Flannery O’Connor/Good Country People
‘as real as several grain sacks thrown on top of each other.’
‘Mrs Hopewell had no bad qualities of her own but she was able to use other people’s in such a constructive way that she never felt the lack.’
The use of that ‘but’ is genius.
‘Joy, whose constant outrage had obliterated every expression from her face…’
And how about this for comic timing:
Mrs Hopewell excused this attitude because of the leg (which had been shot off in a hunting accident when Joy was ten). It was hard for Mrs Hopewell to realize that her child was thirty-two now and that for more than twenty years she had had only one leg. She thought of her still as a child because it tore her heart to think of the poor stout girl in her thirties who had never danced a step or had any normal good times. her name was really Joy but as soon as she was twenty-one and away from home, she had had it legally changed. Mrs Hopewell was certain that she had thought and thought until she had hit upon the ugliest name in any language. Then she had gone and had the beautiful name, Joy, changed without telling her mother until after she had done it. Her legal name was Hulga.’

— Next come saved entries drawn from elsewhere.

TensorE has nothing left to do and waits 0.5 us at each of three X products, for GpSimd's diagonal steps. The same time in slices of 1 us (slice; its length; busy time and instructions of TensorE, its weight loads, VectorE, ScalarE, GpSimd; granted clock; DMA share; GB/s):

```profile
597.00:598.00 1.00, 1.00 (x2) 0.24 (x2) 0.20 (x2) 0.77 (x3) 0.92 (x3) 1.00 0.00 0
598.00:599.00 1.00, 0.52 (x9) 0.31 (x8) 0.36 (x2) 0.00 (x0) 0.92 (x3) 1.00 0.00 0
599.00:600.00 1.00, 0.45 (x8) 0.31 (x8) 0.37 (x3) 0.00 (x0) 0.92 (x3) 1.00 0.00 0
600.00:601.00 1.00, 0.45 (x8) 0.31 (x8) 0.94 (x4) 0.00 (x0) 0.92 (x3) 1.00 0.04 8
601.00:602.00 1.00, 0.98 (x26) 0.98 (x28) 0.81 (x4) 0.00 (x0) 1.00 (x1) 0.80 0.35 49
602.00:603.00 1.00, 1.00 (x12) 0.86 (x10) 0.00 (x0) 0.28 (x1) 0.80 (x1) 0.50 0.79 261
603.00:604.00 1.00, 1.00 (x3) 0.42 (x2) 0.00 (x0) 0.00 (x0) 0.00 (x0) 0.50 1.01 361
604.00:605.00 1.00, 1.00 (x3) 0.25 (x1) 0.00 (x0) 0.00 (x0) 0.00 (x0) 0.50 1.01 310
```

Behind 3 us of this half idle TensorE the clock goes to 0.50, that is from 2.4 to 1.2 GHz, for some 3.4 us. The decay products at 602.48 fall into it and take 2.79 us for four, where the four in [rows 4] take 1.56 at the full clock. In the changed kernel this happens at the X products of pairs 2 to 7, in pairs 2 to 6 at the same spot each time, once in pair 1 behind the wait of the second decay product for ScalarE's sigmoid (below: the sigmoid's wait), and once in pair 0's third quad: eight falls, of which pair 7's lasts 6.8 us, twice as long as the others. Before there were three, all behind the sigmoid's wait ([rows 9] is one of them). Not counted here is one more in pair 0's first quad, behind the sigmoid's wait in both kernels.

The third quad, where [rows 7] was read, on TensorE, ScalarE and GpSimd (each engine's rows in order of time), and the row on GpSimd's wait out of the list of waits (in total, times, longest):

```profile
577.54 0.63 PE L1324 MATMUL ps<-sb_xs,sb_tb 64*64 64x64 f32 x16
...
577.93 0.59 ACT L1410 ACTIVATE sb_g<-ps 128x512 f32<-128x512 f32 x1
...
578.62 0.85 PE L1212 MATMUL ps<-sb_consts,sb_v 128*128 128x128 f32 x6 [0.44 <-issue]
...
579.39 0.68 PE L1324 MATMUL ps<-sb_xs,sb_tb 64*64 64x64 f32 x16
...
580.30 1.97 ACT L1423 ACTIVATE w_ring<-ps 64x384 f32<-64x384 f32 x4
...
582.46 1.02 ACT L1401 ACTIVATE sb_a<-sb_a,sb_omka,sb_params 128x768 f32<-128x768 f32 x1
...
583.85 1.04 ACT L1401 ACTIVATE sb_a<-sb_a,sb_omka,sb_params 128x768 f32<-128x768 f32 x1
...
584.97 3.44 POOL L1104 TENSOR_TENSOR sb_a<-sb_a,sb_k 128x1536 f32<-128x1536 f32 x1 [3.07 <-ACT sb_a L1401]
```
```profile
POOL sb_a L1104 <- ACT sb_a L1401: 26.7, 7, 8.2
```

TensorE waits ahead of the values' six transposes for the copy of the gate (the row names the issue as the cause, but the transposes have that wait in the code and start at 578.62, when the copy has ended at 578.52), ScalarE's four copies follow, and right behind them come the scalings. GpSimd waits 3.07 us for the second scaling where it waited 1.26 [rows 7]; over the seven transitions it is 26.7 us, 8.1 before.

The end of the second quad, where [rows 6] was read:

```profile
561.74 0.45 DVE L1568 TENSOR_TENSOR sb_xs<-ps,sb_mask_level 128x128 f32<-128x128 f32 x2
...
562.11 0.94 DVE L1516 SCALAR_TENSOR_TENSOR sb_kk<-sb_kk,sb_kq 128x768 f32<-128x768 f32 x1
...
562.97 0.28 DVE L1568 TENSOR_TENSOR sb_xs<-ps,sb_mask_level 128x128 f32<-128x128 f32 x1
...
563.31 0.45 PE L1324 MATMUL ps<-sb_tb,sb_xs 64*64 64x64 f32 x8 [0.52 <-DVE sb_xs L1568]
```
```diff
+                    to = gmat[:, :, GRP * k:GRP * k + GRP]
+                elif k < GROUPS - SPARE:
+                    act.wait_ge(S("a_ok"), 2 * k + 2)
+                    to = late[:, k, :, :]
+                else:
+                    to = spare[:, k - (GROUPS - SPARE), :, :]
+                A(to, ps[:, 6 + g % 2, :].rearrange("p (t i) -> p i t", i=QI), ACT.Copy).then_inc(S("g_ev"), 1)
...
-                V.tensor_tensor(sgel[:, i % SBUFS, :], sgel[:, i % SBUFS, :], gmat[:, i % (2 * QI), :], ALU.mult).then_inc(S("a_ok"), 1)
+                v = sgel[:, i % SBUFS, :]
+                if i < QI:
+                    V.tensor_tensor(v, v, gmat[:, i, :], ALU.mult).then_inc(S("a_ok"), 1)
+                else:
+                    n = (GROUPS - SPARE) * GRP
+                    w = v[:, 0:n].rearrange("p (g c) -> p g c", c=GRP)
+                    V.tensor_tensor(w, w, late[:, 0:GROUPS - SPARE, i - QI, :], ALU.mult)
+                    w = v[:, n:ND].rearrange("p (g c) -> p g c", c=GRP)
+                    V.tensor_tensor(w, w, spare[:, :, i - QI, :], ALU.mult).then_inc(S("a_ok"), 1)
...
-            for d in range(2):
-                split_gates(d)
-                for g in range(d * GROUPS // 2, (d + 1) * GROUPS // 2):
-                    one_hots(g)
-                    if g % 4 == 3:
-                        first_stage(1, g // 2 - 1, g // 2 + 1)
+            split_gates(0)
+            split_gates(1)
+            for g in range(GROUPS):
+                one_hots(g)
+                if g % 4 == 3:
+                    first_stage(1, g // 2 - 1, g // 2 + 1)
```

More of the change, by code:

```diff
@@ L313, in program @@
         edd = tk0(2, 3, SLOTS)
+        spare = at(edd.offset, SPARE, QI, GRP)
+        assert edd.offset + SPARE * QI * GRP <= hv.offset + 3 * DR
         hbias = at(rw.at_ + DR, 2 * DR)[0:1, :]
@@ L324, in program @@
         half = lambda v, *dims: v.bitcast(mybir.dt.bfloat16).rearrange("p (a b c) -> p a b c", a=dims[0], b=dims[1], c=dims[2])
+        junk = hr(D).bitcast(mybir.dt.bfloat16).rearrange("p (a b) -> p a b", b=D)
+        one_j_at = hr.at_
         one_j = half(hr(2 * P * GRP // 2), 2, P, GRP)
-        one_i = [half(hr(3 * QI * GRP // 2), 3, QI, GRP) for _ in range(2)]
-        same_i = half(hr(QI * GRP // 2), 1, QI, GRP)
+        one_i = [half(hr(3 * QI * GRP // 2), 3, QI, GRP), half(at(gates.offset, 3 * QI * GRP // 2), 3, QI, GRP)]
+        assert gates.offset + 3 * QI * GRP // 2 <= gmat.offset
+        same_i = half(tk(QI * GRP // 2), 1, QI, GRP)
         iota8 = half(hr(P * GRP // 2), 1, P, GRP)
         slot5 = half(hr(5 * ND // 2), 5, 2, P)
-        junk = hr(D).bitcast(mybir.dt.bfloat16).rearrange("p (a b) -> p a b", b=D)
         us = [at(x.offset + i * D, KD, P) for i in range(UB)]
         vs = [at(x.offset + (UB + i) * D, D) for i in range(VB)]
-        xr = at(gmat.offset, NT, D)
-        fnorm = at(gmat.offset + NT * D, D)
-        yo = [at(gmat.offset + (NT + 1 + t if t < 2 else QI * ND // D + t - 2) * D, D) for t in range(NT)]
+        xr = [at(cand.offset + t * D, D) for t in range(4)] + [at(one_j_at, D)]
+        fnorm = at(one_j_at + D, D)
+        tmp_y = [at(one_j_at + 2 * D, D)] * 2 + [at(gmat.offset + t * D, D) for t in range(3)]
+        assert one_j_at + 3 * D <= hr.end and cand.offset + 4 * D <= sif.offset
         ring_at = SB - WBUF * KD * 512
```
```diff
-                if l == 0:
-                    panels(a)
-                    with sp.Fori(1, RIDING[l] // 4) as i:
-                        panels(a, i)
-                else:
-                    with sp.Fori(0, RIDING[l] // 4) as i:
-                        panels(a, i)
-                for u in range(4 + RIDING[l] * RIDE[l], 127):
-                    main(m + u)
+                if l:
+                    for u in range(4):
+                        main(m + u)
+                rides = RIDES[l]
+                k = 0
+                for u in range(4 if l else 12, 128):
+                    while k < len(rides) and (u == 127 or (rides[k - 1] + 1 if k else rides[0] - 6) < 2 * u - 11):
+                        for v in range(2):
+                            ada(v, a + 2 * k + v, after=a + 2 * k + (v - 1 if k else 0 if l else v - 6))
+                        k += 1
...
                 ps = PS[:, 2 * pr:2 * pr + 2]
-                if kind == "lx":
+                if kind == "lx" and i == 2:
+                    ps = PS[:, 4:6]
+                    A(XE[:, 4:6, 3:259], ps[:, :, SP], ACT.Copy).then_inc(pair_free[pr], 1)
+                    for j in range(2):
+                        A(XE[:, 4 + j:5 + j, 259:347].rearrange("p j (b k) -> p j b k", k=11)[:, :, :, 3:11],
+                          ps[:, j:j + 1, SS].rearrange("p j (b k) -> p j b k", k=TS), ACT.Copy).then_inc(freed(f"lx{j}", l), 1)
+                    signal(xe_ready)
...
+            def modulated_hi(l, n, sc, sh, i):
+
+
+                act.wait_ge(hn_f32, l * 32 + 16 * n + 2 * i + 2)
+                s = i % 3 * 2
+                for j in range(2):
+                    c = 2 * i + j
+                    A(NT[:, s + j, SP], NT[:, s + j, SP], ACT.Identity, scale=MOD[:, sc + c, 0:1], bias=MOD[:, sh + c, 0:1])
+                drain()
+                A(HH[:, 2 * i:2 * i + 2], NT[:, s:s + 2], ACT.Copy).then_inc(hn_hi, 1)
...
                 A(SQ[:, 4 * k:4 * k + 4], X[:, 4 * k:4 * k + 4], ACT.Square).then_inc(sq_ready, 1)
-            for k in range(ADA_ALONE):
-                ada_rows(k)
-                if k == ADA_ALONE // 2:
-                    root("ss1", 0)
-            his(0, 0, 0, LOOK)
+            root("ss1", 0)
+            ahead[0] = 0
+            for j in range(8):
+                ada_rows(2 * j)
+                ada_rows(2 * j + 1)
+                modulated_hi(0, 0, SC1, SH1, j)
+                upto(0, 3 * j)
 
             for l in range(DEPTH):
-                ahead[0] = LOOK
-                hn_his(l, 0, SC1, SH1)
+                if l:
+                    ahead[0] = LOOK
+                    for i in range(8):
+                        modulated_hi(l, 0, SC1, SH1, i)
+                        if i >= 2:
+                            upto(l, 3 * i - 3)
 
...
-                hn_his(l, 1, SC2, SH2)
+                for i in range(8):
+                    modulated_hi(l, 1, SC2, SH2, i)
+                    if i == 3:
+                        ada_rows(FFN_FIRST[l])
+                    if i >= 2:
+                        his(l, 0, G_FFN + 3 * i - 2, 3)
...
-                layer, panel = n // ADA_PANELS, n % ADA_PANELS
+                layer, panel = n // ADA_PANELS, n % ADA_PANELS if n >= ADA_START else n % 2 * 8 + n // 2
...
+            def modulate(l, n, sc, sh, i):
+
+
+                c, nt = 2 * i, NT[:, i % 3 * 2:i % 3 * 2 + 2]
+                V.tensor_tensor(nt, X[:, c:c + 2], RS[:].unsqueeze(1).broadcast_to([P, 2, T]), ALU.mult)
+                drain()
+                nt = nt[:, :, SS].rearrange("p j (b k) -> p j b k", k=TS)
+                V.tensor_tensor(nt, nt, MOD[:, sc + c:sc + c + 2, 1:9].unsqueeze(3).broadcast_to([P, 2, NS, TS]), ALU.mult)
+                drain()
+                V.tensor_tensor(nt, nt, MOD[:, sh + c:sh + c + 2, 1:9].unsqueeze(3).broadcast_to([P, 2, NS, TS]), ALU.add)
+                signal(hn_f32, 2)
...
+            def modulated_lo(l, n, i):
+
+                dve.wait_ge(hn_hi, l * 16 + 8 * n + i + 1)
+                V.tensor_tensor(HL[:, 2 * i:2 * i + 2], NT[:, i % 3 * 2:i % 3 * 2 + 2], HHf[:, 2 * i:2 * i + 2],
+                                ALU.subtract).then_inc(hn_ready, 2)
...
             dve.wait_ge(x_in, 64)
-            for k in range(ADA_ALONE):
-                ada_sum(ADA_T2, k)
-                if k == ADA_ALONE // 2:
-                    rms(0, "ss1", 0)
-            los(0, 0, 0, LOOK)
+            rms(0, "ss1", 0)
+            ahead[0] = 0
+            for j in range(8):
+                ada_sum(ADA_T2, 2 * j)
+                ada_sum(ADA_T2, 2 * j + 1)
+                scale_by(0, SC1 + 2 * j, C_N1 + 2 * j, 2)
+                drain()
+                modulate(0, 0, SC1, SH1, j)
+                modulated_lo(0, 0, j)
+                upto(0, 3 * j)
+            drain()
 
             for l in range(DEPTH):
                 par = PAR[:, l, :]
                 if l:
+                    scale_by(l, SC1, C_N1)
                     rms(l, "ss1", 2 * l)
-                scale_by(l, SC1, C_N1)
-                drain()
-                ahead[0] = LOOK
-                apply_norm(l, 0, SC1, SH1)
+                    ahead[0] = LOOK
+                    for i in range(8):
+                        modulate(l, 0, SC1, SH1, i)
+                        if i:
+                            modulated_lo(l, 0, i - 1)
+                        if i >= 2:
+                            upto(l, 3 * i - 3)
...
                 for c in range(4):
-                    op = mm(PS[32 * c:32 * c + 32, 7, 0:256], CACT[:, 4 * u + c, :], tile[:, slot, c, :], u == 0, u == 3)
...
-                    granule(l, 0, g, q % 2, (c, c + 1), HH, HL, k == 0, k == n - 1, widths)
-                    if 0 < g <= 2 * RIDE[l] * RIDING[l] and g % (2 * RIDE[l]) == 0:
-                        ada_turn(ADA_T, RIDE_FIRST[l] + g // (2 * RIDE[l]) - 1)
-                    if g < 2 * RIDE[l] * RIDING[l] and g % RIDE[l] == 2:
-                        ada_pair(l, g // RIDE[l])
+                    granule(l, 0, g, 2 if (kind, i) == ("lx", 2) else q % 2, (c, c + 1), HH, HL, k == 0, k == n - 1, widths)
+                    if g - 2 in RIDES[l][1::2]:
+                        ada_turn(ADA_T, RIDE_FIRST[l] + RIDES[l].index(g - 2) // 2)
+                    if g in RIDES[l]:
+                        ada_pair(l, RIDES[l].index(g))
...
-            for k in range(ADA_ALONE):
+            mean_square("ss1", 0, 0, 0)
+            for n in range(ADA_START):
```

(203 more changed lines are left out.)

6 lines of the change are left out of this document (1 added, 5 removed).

Joy, we discover, has a PhD in philosophy. Her mother ‘picked up one of the books the girl had just put down and opening it at random, she read, “Science, on the other hand, has to assert its soberness and seriousness afresh and declare that it is concerned solely with what-is. Nothing – how can it be for science anything but a horror and a phantasm? If science is right, then one thing stands firm: science wishes to know nothing of nothing. Such is after all the strictly scientific approach to Nothing. We know it by wishing to know nothing of Nothing.” These words had been underlined with a blue pencil and they worked on Mrs Hopewell like some evil incantation in gibberish. She shut the book quietly and went out of the room as if she were having a chill.’